Dataset entries
════
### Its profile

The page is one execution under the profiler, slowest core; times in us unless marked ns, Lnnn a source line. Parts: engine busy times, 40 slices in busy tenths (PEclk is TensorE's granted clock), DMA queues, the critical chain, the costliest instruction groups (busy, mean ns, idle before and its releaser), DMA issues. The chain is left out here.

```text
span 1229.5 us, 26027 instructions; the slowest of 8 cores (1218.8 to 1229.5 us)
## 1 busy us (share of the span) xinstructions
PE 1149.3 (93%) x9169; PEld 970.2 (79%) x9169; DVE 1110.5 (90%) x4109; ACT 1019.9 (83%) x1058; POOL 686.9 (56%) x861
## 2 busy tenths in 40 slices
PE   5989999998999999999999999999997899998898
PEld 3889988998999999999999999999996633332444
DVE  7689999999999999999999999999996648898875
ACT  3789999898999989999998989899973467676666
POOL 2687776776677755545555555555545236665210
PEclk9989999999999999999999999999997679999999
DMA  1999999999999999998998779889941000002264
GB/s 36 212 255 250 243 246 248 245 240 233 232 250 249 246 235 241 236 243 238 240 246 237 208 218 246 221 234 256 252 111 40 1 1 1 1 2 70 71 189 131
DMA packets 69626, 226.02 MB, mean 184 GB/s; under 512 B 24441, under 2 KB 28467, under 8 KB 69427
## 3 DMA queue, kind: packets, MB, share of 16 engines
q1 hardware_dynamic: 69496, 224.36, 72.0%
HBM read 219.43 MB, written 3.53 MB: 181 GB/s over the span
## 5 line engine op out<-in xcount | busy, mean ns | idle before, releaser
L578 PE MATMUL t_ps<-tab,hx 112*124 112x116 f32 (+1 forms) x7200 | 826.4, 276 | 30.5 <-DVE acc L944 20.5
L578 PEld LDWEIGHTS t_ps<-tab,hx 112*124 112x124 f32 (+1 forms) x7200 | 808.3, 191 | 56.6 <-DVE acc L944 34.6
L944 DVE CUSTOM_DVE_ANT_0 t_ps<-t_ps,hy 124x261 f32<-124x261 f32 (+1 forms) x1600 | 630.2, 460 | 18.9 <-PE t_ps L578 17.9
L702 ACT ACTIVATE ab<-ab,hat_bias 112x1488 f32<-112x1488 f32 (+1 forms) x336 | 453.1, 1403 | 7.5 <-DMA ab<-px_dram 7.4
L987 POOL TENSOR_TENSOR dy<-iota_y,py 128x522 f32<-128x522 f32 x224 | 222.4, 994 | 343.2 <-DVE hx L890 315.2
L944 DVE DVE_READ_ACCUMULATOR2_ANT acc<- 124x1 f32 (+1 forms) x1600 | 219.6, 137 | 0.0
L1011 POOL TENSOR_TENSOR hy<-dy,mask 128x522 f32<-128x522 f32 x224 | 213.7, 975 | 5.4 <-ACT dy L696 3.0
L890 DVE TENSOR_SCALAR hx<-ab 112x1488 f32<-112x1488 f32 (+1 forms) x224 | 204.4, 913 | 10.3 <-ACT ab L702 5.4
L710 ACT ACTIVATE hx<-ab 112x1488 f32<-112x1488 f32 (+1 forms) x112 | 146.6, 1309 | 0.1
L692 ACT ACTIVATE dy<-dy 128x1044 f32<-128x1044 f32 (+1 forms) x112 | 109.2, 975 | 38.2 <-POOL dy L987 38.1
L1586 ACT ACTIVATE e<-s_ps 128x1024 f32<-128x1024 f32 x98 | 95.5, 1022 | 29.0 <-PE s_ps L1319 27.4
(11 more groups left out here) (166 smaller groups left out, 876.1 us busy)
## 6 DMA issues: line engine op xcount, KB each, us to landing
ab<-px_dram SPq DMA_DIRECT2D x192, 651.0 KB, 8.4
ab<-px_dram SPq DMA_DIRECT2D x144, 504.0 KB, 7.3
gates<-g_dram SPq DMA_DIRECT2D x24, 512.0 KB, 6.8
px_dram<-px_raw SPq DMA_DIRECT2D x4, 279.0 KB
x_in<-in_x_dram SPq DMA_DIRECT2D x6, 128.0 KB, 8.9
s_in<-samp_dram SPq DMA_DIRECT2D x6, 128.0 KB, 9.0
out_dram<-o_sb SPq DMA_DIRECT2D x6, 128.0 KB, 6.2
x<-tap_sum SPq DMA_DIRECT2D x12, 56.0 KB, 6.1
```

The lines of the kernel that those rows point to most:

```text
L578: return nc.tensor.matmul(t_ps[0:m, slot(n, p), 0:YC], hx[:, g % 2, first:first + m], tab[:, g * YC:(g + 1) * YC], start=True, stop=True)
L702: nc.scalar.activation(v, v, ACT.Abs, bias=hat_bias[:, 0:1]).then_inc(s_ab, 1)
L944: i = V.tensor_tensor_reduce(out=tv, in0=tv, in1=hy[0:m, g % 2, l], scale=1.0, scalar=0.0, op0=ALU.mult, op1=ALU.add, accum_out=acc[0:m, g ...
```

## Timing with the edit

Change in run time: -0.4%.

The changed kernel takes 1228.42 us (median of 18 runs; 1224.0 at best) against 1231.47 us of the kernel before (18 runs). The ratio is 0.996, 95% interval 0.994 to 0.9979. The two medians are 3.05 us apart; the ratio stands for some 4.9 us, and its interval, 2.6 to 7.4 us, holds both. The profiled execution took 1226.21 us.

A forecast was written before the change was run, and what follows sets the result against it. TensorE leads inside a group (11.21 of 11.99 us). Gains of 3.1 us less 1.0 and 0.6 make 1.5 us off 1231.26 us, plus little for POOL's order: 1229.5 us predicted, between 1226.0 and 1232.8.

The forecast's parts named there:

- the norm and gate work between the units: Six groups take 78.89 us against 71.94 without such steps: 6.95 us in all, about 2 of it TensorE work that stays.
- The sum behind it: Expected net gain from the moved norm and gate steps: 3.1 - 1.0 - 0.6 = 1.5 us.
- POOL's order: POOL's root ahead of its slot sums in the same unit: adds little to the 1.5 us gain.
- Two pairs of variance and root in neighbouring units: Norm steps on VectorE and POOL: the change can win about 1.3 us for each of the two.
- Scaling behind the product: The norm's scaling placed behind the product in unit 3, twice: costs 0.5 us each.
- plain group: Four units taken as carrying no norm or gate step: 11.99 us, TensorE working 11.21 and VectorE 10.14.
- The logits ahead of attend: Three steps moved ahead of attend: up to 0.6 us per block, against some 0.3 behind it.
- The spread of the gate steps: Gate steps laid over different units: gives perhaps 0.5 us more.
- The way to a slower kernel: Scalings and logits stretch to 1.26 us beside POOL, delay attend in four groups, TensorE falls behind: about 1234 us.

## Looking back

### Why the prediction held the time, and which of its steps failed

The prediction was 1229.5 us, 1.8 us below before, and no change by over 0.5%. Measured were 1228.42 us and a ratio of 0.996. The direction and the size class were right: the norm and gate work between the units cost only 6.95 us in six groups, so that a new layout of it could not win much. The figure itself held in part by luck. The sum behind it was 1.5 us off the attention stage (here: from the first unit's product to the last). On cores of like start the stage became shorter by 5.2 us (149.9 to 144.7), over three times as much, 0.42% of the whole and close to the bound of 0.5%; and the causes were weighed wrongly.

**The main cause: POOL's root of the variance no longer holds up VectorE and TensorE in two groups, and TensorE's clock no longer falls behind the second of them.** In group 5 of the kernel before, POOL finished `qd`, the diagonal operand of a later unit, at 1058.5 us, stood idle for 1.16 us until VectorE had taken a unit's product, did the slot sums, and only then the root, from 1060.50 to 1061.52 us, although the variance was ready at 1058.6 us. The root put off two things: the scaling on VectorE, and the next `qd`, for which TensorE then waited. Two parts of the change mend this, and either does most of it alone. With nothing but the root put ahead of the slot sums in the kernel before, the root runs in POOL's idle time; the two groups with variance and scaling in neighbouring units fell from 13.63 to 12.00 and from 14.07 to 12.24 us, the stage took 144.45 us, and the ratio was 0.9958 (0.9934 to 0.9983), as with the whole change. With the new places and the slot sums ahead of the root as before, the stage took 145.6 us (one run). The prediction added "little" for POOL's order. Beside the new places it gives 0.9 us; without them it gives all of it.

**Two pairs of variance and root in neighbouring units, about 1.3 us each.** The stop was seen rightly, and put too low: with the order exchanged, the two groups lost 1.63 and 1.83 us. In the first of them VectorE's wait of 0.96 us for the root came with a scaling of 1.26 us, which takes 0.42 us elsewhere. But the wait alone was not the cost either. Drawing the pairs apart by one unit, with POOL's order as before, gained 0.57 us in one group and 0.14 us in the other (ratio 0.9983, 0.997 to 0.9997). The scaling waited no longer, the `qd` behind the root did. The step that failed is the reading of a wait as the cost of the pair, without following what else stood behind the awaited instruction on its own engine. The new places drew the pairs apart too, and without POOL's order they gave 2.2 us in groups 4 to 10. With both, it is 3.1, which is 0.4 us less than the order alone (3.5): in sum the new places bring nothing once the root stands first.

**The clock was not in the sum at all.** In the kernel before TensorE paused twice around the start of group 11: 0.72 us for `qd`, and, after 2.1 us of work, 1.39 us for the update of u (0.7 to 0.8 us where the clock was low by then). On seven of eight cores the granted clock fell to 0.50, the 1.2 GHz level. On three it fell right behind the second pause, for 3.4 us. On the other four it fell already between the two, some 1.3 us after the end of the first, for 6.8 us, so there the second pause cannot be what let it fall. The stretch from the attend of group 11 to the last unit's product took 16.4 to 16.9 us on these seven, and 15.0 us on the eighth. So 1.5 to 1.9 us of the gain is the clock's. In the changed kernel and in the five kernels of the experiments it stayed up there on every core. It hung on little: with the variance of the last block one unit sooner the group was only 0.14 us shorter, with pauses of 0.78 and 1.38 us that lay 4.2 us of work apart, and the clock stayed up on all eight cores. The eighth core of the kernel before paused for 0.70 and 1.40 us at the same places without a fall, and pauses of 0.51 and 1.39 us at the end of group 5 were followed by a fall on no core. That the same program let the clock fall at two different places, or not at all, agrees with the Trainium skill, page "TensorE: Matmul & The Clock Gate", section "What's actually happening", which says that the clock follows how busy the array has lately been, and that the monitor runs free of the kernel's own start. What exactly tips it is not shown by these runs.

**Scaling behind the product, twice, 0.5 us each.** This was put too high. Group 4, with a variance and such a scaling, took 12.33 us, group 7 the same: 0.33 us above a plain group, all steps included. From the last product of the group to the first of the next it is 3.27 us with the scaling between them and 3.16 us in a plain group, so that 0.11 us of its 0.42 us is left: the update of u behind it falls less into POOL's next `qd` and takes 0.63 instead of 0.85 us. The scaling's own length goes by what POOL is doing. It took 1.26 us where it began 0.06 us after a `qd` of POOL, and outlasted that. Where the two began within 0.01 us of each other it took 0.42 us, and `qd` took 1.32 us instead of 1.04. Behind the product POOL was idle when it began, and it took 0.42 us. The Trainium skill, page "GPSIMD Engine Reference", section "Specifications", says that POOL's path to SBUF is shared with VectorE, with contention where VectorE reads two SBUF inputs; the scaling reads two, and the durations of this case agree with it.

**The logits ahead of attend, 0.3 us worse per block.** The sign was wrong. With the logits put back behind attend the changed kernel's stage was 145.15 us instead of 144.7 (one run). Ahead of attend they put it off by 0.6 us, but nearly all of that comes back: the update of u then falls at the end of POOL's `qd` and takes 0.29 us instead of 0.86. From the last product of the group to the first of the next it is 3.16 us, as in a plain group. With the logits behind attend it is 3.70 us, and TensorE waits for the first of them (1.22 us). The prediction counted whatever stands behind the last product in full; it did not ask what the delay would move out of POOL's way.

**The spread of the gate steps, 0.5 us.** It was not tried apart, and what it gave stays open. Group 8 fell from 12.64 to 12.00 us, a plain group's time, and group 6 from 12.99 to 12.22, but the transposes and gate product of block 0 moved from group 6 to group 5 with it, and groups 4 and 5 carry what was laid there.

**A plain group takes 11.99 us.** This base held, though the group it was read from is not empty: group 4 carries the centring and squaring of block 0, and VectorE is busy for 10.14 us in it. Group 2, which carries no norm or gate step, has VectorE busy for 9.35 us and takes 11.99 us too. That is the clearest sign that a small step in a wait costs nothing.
════
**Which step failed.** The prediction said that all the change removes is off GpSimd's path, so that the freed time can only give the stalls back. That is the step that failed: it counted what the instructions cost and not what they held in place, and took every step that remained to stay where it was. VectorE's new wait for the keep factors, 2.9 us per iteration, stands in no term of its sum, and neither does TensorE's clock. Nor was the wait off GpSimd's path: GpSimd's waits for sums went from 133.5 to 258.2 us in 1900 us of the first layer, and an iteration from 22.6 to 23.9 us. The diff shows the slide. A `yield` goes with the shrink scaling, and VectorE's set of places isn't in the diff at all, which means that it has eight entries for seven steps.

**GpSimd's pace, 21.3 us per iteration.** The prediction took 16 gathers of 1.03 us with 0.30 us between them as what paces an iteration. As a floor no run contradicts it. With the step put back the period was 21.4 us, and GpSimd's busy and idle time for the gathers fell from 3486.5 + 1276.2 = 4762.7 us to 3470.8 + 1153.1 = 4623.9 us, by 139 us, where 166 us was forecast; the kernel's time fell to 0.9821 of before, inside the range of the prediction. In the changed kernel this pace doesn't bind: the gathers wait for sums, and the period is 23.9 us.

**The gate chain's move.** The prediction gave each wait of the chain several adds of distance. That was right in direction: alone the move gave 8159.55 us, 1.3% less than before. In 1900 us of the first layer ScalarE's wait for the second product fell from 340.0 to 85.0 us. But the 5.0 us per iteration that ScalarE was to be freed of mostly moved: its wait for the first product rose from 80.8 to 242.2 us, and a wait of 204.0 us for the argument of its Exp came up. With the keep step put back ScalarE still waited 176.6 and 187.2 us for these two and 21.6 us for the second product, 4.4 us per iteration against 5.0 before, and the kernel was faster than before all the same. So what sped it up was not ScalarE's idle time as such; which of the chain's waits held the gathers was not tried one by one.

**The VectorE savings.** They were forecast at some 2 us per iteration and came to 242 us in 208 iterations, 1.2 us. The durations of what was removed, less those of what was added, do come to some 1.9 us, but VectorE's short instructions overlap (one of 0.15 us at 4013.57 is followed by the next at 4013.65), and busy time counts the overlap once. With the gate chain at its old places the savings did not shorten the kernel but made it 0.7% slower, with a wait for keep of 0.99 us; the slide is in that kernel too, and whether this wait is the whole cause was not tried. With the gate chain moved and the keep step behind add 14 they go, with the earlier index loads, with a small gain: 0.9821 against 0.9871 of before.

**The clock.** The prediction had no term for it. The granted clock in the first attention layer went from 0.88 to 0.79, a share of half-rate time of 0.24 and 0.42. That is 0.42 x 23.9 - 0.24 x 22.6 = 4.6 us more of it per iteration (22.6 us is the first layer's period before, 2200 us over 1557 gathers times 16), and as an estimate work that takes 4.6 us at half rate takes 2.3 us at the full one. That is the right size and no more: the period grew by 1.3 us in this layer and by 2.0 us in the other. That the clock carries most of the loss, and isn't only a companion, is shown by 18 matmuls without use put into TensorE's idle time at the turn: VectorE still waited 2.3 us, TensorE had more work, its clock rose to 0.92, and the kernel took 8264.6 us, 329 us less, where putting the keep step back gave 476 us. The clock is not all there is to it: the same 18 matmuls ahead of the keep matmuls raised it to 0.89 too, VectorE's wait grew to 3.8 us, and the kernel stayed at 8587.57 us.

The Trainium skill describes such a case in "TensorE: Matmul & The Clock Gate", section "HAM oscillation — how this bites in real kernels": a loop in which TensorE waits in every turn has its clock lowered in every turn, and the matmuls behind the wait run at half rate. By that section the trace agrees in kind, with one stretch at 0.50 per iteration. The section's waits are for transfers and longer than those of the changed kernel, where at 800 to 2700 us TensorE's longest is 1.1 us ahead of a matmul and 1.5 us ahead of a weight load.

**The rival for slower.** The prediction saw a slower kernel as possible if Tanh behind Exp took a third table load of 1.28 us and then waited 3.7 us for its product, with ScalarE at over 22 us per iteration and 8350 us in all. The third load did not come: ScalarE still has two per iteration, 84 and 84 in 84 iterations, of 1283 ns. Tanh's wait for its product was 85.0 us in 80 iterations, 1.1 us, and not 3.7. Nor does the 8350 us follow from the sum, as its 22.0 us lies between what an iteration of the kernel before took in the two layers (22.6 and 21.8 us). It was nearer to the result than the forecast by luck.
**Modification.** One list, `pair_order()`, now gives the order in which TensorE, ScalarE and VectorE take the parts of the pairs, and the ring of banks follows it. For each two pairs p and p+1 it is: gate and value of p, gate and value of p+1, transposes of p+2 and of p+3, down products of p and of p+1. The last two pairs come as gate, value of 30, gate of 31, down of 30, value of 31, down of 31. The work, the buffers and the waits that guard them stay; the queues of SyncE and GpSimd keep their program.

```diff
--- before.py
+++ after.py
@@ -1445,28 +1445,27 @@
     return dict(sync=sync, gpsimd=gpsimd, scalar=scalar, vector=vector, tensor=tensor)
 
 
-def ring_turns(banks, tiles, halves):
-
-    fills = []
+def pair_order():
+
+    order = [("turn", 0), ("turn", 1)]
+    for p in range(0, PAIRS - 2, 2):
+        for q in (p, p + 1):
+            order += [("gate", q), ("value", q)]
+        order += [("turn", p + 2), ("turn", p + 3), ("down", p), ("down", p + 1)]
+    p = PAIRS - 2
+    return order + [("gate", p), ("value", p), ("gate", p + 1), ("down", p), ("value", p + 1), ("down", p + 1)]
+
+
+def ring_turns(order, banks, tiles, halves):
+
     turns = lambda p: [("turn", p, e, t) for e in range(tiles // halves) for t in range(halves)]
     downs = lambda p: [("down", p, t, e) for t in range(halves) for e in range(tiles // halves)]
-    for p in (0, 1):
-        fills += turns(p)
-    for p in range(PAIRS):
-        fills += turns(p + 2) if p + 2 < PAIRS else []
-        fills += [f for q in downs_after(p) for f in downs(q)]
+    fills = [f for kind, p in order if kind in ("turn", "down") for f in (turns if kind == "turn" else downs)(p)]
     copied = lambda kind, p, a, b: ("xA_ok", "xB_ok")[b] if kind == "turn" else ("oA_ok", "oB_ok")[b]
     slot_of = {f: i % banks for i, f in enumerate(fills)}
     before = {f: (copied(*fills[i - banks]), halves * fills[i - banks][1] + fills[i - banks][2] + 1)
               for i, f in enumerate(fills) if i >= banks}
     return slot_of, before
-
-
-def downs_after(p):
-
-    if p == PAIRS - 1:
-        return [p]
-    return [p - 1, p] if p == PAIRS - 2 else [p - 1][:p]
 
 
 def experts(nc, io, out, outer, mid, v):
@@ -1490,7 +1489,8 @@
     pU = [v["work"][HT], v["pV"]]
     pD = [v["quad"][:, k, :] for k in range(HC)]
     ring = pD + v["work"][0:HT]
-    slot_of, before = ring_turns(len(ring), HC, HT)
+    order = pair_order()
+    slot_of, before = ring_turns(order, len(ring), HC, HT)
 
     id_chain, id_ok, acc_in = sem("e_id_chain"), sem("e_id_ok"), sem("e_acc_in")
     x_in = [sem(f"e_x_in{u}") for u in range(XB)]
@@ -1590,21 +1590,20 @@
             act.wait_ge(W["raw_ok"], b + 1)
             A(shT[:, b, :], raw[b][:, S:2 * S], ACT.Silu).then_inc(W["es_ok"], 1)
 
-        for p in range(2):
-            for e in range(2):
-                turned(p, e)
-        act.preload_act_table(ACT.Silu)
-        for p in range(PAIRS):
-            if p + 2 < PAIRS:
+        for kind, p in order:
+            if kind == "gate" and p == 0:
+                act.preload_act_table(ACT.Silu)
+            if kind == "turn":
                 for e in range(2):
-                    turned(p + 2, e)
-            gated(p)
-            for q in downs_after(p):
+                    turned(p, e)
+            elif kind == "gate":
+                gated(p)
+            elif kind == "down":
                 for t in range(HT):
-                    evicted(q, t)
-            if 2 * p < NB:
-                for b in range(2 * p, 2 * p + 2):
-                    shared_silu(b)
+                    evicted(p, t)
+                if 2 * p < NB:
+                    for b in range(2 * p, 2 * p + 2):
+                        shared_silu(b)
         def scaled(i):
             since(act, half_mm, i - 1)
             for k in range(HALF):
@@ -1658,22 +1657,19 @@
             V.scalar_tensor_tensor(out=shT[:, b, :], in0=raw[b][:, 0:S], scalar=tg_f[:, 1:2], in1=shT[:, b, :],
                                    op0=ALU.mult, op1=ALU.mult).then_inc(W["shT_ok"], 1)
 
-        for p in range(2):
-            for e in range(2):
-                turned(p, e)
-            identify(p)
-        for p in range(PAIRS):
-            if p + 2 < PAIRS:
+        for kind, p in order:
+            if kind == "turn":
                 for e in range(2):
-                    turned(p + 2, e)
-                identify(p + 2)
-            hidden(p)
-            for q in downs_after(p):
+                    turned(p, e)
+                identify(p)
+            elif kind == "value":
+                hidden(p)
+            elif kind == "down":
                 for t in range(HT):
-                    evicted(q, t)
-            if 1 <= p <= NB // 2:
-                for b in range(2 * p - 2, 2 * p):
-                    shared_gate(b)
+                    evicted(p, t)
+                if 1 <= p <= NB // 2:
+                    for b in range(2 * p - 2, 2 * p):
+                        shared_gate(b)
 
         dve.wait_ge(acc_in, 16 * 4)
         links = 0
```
════
### What the task requires
Using the data above, return every line that contains the string "xcount".

### Reply to the exercise
## 5 line engine op out<-in xcount | busy, mean ns | idle before, releaser
## 6 DMA issues: line engine op xcount, KB each, us to landing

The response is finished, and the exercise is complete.